Stored items from a collection —
-- Opening Marker --

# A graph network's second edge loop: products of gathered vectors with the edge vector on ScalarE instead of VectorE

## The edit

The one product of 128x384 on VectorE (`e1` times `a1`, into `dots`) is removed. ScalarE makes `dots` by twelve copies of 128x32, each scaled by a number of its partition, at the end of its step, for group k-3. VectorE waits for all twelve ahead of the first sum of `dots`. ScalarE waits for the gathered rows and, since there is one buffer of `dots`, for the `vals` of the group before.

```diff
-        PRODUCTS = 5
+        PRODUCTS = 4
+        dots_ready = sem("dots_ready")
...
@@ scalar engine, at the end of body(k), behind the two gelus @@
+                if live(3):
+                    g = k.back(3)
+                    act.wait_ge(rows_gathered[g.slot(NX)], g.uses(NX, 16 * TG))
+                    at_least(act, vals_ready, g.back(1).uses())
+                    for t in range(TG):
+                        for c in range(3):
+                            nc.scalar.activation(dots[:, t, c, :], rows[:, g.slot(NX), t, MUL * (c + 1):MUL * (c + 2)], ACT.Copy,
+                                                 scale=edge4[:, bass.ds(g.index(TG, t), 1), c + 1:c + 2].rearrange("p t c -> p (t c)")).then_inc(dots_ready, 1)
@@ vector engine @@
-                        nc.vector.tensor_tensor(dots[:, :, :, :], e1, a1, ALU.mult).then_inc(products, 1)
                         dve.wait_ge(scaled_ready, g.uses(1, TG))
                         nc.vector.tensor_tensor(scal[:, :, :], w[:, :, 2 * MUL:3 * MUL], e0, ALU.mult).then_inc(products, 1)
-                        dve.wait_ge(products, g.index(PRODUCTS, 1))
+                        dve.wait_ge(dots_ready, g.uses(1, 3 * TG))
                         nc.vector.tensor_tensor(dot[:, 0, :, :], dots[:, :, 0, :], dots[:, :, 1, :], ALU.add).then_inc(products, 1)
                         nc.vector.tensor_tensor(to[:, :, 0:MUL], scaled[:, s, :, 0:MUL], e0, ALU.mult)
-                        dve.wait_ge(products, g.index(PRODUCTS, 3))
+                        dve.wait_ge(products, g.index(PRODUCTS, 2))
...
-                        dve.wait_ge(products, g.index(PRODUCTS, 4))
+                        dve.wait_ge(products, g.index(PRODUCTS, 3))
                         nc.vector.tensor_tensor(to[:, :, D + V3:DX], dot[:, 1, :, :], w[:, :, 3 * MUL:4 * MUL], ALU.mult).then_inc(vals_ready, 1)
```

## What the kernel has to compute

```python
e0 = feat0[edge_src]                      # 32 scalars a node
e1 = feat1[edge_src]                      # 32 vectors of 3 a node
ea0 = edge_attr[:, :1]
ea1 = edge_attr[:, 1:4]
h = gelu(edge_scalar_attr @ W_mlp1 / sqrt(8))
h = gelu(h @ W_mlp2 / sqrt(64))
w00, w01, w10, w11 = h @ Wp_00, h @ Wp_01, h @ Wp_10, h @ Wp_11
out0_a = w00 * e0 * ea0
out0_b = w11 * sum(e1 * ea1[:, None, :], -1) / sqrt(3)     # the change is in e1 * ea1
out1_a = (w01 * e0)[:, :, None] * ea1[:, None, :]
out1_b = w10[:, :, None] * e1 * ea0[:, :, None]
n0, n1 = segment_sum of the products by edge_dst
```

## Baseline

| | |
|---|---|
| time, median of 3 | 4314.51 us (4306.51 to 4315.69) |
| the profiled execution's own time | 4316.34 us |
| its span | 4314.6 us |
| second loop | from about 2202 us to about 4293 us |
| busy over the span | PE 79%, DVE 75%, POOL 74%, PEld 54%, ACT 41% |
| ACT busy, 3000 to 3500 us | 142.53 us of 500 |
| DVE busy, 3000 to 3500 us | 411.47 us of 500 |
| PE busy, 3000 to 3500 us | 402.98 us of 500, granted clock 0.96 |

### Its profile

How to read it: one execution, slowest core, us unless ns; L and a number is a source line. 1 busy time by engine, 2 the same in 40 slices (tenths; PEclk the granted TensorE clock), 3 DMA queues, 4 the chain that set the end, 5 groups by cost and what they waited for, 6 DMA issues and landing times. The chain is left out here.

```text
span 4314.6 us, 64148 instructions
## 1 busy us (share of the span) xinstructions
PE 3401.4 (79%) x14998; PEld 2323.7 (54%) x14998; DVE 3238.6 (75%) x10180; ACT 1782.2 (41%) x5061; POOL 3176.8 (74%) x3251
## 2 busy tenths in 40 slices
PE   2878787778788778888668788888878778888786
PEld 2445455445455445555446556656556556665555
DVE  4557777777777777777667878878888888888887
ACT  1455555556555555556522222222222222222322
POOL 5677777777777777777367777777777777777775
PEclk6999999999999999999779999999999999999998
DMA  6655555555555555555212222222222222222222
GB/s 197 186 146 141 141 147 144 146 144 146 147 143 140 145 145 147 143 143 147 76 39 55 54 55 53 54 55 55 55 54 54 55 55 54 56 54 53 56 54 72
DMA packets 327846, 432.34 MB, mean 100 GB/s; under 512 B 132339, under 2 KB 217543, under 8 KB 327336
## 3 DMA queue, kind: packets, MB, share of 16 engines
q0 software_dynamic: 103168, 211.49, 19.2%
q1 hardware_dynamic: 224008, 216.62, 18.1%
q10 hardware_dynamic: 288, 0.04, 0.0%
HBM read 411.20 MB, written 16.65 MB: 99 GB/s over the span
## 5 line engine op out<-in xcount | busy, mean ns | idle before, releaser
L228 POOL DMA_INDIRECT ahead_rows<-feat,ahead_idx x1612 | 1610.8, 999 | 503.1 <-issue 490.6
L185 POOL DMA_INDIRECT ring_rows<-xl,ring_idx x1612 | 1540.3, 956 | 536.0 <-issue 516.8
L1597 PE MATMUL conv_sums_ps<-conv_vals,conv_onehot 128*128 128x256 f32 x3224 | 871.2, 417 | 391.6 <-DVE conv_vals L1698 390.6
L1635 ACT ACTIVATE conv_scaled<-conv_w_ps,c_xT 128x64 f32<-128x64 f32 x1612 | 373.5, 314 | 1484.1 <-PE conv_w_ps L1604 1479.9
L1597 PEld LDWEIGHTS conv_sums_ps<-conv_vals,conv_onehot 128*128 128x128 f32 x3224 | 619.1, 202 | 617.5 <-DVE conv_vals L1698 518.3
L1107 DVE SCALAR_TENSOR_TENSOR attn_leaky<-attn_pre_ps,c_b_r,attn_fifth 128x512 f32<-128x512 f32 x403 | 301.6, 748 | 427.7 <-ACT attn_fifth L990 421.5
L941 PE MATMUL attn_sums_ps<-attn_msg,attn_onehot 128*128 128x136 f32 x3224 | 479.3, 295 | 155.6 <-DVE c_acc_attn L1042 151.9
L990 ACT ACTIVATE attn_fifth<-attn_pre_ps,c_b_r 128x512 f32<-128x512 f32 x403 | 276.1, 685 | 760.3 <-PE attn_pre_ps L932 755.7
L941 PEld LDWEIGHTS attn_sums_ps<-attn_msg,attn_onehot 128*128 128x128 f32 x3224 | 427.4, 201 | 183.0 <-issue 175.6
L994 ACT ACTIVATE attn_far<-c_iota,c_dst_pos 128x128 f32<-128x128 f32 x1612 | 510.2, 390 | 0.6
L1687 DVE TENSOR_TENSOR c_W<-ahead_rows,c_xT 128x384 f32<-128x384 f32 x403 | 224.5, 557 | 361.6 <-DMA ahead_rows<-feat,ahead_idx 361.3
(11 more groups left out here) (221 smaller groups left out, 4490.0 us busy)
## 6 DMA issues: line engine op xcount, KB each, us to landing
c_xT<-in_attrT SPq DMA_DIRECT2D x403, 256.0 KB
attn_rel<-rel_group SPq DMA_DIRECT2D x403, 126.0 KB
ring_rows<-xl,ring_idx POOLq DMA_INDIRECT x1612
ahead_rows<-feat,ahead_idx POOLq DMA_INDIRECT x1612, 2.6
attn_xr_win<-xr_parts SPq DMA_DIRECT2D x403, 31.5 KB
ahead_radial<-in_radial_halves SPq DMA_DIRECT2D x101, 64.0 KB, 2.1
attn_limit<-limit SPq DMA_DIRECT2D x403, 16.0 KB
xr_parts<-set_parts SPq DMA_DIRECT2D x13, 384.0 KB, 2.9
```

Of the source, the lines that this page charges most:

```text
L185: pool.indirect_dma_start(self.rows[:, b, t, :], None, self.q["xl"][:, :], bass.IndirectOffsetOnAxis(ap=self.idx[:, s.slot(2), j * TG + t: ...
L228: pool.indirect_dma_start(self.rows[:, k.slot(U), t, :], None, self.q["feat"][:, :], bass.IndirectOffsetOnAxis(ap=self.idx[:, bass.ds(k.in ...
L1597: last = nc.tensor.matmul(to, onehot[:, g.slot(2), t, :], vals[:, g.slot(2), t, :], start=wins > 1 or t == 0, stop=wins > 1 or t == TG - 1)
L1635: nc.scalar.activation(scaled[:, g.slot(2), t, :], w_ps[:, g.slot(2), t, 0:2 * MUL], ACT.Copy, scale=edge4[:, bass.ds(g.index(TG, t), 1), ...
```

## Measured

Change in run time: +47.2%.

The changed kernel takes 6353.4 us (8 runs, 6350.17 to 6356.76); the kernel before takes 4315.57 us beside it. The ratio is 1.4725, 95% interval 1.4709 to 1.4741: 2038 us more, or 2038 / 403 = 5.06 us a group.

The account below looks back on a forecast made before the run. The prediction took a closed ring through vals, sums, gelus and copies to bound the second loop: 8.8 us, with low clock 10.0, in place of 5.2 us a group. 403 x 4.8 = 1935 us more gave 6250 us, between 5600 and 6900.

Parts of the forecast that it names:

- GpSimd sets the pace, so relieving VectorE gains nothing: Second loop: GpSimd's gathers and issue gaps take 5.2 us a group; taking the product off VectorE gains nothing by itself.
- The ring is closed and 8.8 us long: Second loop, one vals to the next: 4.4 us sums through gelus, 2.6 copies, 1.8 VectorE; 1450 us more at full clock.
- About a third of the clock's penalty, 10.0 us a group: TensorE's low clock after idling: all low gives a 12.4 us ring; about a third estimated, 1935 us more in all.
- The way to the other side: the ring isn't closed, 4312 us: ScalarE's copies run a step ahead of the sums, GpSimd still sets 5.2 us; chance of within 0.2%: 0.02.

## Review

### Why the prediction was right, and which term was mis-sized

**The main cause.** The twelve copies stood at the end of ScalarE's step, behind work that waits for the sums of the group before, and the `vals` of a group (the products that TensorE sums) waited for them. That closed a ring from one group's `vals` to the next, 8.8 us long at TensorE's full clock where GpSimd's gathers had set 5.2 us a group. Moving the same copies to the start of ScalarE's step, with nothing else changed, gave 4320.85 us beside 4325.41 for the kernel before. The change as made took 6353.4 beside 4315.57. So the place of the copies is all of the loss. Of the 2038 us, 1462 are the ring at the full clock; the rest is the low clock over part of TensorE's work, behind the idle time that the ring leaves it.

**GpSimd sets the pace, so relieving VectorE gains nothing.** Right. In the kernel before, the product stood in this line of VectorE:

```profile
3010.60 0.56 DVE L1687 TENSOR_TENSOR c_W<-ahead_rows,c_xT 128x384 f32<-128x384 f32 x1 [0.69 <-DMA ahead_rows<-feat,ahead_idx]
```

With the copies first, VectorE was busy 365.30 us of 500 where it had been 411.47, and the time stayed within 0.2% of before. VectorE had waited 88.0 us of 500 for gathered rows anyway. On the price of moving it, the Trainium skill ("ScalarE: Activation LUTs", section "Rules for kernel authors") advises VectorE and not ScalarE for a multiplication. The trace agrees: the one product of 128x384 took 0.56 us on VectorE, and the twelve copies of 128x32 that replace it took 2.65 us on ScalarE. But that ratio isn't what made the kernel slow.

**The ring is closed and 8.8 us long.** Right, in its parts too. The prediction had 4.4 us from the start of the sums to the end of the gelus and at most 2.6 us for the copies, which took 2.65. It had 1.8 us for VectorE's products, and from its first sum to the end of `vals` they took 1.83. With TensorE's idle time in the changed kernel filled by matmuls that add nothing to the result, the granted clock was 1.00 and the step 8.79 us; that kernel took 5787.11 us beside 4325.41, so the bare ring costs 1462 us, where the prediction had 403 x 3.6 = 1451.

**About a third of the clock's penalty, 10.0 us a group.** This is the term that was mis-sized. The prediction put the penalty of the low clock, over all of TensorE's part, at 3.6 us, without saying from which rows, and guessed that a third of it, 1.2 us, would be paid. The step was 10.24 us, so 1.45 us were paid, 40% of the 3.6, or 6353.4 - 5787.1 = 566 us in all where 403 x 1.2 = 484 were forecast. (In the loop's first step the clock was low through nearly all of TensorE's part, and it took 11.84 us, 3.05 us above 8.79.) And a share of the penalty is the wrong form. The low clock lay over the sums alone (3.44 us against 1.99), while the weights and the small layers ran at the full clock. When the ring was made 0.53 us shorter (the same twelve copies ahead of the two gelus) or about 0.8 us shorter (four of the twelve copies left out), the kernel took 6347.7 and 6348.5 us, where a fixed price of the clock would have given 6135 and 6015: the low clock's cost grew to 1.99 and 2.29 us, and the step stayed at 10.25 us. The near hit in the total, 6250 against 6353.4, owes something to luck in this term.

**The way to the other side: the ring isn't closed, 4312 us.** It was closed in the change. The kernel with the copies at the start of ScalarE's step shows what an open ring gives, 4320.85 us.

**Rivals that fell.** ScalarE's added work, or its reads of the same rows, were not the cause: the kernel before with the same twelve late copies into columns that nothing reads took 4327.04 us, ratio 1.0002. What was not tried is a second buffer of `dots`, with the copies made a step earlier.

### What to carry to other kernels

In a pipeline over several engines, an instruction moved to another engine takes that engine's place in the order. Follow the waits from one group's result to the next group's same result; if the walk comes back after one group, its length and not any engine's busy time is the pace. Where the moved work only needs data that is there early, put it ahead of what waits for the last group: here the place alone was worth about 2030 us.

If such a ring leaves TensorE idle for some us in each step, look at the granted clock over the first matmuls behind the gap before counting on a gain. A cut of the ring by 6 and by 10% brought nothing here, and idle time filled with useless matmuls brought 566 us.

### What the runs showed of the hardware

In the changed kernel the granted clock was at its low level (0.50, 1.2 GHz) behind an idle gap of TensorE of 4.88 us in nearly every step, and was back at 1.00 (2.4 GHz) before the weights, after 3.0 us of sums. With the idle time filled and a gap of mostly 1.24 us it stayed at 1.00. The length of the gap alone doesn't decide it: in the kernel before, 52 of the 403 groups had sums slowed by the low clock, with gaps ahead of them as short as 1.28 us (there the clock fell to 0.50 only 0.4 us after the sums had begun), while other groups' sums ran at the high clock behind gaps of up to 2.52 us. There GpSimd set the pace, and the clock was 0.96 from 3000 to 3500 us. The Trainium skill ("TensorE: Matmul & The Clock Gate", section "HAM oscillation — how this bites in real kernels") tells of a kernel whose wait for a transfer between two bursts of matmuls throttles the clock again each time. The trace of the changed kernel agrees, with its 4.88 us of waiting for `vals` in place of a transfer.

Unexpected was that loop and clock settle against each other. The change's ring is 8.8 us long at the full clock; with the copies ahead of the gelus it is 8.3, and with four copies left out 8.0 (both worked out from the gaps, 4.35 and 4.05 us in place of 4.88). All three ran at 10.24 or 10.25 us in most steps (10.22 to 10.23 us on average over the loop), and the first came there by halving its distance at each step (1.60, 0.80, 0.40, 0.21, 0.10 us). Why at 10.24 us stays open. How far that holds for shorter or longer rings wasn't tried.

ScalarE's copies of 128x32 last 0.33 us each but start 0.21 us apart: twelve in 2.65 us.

-- Closing Marker --

Task statement — Go through the entries and return each line where the word "LDWEIGHTS" appears.

Expected answer —
L1597 PEld LDWEIGHTS conv_sums_ps<-conv_vals,conv_onehot 128*128 128x128 f32 x3224 | 619.1, 202 | 617.5 <-DVE conv_vals L1698 518.3
L941 PEld LDWEIGHTS attn_sums_ps<-attn_msg,attn_onehot 128*128 128x128 f32 x3224 | 427.4, 201 | 183.0 <-issue 175.6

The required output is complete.